Use Passive SSL decryption on the GigaSMART line card or module with passive or offline traffic. Tap the traffic to and from a server and pass it to the GigaVUE H Series node with the GigaSMART line card or module.

For secure storage of private keys, Entrust nShield Hardware Security Module (HSM) is integrated with Passive SSL decryption. Refer to Entrust nShield HSM for SSL Decryption for Out-of-Band Tools.

GigaSMART SSL Decryption for Inline and Out-of-Band Tools

SSL decryption for inline tools provides visibility into encrypted traffic. Inline SSL decryption delivers decrypted packets to tools that can be placed inline or out-of-band. The tools look into decrypted packets for threats, such as viruses or other malware.

The amount of Internet traffic that is encrypted is increasing, and much of it is encrypted with Secure Sockets Layer (SSL) and Transport Layer Security (TLS) protocols.

Malware increasingly uses encrypted SSL traffic, thus a significant percentage of attacks hide in SSL. Inline SSL decryption delivers a complete view of encrypted applications and hidden threats in your organization.
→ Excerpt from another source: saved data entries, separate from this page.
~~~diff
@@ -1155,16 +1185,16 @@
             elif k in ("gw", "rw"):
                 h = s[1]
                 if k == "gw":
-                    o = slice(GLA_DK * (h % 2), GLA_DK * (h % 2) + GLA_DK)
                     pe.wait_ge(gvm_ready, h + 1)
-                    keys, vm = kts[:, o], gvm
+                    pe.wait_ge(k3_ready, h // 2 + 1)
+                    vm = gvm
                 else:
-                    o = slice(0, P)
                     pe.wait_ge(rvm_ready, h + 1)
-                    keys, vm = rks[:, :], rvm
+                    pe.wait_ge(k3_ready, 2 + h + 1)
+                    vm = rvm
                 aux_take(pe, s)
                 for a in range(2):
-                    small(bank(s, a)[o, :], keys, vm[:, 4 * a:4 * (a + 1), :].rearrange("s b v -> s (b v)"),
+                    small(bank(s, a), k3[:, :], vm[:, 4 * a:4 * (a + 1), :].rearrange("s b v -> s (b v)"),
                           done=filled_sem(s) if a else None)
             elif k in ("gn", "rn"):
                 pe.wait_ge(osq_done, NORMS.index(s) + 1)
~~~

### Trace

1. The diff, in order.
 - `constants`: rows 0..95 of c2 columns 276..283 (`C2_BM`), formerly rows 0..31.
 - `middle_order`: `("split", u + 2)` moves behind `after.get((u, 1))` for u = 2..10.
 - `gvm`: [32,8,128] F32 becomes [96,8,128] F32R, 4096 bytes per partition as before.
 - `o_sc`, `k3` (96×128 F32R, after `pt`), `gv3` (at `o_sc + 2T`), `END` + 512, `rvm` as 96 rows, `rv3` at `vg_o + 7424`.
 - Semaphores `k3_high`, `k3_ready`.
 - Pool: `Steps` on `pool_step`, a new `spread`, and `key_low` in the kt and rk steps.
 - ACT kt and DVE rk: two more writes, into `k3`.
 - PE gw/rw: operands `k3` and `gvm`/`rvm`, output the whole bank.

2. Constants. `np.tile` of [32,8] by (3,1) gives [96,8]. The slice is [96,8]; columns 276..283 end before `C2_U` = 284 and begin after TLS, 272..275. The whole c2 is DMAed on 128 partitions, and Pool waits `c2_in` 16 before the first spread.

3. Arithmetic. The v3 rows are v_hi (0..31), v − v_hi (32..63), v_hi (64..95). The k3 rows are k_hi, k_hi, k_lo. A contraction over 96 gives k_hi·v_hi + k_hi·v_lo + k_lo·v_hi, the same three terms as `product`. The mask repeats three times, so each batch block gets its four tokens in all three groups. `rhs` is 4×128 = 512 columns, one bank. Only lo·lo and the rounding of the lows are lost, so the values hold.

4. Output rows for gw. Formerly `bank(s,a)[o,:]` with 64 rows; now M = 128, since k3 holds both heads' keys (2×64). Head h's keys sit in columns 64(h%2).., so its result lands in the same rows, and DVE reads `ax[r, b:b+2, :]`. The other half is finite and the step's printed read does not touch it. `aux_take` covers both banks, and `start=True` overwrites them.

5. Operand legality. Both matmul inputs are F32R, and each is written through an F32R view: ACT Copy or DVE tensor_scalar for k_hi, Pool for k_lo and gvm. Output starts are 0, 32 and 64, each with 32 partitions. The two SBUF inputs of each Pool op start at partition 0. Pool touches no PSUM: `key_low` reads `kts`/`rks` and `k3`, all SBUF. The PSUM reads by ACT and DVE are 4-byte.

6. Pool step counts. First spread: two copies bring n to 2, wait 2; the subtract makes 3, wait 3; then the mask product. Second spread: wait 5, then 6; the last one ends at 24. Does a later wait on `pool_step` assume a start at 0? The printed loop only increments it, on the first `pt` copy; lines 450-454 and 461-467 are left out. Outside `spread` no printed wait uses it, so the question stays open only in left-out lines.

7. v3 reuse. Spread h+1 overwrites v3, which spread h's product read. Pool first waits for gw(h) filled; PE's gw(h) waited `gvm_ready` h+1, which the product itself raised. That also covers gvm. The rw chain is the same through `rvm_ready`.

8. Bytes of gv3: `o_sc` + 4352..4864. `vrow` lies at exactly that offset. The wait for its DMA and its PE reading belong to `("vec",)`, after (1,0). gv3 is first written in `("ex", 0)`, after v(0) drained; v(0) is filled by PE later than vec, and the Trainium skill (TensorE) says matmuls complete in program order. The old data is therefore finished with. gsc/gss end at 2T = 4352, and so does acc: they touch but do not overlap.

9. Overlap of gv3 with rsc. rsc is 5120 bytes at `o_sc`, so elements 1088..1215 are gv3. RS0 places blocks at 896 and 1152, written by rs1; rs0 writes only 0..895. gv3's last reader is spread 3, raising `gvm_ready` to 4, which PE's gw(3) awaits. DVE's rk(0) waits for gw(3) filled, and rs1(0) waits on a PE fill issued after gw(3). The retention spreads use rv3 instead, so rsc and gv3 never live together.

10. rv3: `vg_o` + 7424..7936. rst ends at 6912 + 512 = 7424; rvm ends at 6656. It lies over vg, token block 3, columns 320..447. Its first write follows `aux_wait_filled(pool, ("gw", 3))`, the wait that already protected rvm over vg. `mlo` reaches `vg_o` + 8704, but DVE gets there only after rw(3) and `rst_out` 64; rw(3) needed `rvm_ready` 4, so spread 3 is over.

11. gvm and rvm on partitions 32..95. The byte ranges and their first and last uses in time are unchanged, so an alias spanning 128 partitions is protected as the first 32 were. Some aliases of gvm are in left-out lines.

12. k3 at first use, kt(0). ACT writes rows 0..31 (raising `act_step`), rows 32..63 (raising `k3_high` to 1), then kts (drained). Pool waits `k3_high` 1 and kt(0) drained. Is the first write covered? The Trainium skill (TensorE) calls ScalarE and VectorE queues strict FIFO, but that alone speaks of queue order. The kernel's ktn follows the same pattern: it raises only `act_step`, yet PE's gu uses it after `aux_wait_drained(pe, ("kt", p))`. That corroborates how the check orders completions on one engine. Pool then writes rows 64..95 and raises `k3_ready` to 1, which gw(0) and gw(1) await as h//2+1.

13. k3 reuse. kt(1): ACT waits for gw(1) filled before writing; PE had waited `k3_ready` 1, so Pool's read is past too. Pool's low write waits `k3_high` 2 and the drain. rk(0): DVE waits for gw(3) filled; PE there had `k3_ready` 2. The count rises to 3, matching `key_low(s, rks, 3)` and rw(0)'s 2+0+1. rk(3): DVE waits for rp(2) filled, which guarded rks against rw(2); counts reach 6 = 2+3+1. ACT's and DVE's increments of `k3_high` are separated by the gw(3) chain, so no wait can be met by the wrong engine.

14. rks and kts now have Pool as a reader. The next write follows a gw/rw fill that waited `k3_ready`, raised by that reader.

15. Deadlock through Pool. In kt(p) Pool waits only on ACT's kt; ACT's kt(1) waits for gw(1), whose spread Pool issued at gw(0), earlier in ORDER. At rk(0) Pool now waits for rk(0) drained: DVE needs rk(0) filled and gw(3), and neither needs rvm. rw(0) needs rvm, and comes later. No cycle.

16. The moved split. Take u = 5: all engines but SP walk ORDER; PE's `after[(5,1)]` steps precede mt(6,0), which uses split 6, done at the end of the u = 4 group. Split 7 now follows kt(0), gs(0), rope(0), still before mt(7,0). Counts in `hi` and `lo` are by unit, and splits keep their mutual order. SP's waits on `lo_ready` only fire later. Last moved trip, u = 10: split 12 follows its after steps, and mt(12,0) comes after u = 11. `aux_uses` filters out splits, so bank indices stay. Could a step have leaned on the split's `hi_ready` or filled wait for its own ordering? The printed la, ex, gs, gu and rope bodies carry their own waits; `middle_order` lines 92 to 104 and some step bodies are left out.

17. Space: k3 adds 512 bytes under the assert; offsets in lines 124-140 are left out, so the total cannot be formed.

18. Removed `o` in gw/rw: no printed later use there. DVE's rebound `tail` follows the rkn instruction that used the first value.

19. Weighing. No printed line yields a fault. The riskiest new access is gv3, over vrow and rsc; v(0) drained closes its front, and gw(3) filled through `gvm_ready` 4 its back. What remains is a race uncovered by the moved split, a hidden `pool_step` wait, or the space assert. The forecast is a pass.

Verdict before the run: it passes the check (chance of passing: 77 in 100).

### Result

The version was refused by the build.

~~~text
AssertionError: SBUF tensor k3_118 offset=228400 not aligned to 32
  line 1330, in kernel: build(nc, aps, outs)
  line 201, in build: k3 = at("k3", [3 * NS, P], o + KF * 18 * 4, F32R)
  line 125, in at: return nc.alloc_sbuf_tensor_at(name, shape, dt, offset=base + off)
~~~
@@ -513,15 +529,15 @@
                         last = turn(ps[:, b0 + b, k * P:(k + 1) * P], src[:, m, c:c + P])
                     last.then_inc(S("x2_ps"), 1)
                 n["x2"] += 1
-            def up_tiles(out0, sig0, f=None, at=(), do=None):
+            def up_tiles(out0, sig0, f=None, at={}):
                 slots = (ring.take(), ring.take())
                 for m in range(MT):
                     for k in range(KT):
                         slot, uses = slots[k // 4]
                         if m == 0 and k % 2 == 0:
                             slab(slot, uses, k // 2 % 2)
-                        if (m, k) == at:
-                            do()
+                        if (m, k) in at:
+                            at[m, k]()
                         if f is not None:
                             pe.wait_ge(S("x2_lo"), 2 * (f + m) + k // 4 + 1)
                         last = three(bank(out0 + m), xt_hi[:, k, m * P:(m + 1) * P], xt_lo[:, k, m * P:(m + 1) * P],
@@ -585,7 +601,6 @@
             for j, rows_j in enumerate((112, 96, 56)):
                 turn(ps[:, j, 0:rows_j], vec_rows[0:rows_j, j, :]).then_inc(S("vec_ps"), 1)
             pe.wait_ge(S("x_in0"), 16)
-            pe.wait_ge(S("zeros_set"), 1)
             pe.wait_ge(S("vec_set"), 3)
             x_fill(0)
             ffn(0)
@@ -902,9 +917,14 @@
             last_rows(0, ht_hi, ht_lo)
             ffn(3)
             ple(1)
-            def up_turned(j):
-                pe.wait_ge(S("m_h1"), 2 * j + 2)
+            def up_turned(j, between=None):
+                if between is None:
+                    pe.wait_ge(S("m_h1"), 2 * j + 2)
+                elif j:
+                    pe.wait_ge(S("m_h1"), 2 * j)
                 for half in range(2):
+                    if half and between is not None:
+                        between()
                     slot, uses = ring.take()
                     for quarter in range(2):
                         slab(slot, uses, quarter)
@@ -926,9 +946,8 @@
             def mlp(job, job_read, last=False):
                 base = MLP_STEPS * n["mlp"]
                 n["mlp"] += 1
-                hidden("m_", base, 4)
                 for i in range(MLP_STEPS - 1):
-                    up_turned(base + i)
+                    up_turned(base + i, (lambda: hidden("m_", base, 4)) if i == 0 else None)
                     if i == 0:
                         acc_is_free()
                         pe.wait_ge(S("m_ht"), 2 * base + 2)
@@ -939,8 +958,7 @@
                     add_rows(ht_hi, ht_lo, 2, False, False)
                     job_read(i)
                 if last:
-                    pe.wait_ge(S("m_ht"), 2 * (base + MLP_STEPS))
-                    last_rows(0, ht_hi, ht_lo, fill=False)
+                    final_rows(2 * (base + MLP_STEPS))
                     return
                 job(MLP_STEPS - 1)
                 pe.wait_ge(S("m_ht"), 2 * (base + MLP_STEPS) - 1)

Many applications, such as email, also use SSL. Encryption protects data from being viewed in transit over the Internet such as in an exchange of emails. Encryption also keeps the data private. But when data is encrypted, packets are not inspected, which can create blind spots in your network.

Providing visibility into encrypted traffic eliminates this blind spot. SSL/TLS blind spots in your network can be eliminated across any port or application, for example, port 443, or email, Web, or VoIP applications.

Note:  Inline SSL decryption is supported on GigaVUE‑HC1, GigaVUE‑HC2, and GigaVUE‑HC3.

Refer to Work with GigaSMART Operations for details.

NOTES:

■   GigaSMART Stateless load balancing is included with base licenses. Stateful load balancing for GTP and ASF are included with the GTP Filtering & Correlation and Application Session Filtering (ASF) licenses. Stateful load balancing for tunnel is included with the tunneling licenses. Refer to GigaSMART Load Balancing.
■   GigaSMART MPLS traffic performance enhancement does not require a separate license. Refer to GigaSMART Traffic Performance Enhancement.